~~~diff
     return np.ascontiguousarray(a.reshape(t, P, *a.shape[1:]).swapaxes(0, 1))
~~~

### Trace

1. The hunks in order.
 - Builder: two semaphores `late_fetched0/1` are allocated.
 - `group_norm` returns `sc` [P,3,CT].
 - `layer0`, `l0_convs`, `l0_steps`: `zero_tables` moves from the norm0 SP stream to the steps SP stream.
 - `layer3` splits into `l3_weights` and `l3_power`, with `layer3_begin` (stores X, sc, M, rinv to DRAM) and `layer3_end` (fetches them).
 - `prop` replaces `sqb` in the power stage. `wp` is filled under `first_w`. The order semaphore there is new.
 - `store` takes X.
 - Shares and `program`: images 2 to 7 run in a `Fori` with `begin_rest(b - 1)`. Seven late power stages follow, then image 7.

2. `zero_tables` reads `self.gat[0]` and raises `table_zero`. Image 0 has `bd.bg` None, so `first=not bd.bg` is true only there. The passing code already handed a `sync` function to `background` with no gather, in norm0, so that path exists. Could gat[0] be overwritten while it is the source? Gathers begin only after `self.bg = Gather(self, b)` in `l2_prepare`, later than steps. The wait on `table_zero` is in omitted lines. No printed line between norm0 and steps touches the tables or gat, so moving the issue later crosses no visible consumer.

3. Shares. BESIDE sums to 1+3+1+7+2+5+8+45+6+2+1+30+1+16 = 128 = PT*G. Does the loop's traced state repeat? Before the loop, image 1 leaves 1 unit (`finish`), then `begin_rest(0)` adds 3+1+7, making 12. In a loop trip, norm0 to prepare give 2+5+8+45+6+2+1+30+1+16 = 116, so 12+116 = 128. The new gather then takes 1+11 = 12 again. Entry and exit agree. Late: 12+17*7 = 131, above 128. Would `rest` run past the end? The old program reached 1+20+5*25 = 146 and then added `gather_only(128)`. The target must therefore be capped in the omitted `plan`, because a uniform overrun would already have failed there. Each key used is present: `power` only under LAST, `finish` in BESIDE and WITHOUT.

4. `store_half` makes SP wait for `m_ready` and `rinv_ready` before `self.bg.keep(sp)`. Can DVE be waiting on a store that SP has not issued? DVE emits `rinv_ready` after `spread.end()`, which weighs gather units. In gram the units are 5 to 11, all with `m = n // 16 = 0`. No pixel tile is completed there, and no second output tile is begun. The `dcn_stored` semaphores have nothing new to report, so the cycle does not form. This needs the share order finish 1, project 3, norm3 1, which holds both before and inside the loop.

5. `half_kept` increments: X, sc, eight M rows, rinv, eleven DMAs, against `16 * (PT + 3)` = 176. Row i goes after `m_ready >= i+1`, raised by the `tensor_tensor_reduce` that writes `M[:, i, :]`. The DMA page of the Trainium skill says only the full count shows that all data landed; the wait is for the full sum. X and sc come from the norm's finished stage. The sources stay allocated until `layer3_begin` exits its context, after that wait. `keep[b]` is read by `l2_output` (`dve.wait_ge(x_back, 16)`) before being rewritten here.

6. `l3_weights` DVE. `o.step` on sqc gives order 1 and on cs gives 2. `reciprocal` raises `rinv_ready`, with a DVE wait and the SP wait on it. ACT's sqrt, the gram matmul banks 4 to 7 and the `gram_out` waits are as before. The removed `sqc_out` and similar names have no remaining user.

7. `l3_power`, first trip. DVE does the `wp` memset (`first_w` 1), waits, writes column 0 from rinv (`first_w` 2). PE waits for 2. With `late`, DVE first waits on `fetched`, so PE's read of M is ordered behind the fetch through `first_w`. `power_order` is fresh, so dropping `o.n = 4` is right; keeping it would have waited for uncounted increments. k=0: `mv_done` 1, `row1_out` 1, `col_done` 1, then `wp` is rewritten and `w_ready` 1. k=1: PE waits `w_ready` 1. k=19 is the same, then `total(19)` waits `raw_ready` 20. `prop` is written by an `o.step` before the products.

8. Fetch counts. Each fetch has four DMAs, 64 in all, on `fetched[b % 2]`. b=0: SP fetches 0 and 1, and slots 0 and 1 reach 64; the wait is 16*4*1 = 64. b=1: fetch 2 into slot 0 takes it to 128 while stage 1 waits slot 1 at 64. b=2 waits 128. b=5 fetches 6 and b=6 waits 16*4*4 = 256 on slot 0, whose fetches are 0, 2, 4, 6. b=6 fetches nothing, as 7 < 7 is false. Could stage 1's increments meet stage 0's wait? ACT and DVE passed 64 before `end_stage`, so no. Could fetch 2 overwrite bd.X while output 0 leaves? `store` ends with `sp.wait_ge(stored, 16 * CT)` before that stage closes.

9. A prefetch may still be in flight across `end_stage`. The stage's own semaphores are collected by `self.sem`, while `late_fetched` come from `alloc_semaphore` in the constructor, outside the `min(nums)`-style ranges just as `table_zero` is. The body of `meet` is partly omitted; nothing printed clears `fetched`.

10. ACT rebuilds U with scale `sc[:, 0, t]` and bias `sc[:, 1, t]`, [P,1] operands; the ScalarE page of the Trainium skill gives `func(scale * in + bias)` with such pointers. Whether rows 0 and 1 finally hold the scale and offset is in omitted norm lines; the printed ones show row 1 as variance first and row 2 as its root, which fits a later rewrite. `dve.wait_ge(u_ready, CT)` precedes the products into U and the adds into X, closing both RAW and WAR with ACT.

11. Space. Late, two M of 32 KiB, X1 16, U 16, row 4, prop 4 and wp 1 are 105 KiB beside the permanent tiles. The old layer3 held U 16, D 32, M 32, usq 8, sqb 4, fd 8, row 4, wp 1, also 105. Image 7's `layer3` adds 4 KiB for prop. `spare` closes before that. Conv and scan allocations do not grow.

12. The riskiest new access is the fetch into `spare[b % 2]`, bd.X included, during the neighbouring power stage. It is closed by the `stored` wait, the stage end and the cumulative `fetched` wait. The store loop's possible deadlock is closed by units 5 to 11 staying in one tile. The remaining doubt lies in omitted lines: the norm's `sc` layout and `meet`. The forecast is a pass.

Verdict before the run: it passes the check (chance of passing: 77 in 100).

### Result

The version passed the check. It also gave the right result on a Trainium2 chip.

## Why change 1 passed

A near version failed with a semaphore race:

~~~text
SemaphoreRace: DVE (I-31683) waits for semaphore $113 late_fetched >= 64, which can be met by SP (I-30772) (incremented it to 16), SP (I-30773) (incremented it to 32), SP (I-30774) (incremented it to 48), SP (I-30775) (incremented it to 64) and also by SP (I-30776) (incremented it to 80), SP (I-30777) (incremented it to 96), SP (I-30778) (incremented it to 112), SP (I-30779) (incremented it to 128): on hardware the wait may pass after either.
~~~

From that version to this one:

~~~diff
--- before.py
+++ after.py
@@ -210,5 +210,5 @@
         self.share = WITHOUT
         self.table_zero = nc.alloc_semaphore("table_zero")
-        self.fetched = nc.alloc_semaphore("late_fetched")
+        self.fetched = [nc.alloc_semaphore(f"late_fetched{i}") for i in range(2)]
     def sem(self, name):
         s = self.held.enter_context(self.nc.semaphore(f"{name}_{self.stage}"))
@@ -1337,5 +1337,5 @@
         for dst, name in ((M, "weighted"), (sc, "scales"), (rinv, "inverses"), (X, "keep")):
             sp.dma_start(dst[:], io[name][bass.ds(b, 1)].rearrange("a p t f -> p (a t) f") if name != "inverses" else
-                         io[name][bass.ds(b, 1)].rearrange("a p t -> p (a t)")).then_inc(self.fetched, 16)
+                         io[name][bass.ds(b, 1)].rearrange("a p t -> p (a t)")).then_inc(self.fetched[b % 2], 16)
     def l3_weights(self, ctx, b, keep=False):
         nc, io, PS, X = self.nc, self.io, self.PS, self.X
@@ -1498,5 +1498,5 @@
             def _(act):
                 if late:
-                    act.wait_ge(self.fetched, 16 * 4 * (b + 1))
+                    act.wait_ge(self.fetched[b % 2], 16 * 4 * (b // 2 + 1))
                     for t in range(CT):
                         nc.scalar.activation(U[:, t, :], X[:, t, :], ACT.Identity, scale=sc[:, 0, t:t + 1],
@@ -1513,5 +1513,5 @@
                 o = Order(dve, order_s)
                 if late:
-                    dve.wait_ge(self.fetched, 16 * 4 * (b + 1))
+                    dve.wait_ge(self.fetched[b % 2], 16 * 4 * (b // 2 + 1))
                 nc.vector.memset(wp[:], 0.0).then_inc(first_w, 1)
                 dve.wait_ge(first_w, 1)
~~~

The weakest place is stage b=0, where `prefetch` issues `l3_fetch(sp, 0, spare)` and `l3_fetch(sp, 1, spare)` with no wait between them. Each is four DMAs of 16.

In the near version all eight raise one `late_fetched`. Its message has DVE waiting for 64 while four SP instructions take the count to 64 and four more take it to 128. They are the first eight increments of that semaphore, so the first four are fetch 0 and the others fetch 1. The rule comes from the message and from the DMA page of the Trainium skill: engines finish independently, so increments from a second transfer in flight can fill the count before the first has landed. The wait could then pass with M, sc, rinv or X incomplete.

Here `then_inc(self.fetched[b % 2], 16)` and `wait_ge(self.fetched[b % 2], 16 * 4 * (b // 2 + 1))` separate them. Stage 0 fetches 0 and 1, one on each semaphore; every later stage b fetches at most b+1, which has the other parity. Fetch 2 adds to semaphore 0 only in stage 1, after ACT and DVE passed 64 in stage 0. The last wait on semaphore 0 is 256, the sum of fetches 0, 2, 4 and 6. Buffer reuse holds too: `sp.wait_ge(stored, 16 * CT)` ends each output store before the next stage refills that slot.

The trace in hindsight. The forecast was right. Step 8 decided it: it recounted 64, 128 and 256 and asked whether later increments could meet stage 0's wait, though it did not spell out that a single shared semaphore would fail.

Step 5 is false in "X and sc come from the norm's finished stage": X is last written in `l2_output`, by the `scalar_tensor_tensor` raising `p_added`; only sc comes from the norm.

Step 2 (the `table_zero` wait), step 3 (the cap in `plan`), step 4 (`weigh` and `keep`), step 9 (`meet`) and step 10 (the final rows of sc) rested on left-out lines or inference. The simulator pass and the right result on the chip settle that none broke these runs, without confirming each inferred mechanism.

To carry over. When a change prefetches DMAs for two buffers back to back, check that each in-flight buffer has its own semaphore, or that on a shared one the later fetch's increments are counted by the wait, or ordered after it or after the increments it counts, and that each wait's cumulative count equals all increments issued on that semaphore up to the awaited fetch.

▬▬▬▬▬▬▬▬▬▬

Take the lines above from the one containing "sc, M, rinv" to the one containing "- Shares and" and retype them exactly, both ends included, with nothing added.

 - `layer3` splits into `l3_weights` and `l3_power`, with `layer3_begin` (stores X, sc, M, rinv to DRAM) and `layer3_end` (fetches them).
 - `prop` replaces `sqb` in the power stage. `wp` is filled under `first_w`. The order semaphore there is new.
 - `store` takes X.
 - Shares and `program`: images 2 to 7 run in a `Fori` with `begin_rest(b - 1)`. Seven late power stages follow, then image 7.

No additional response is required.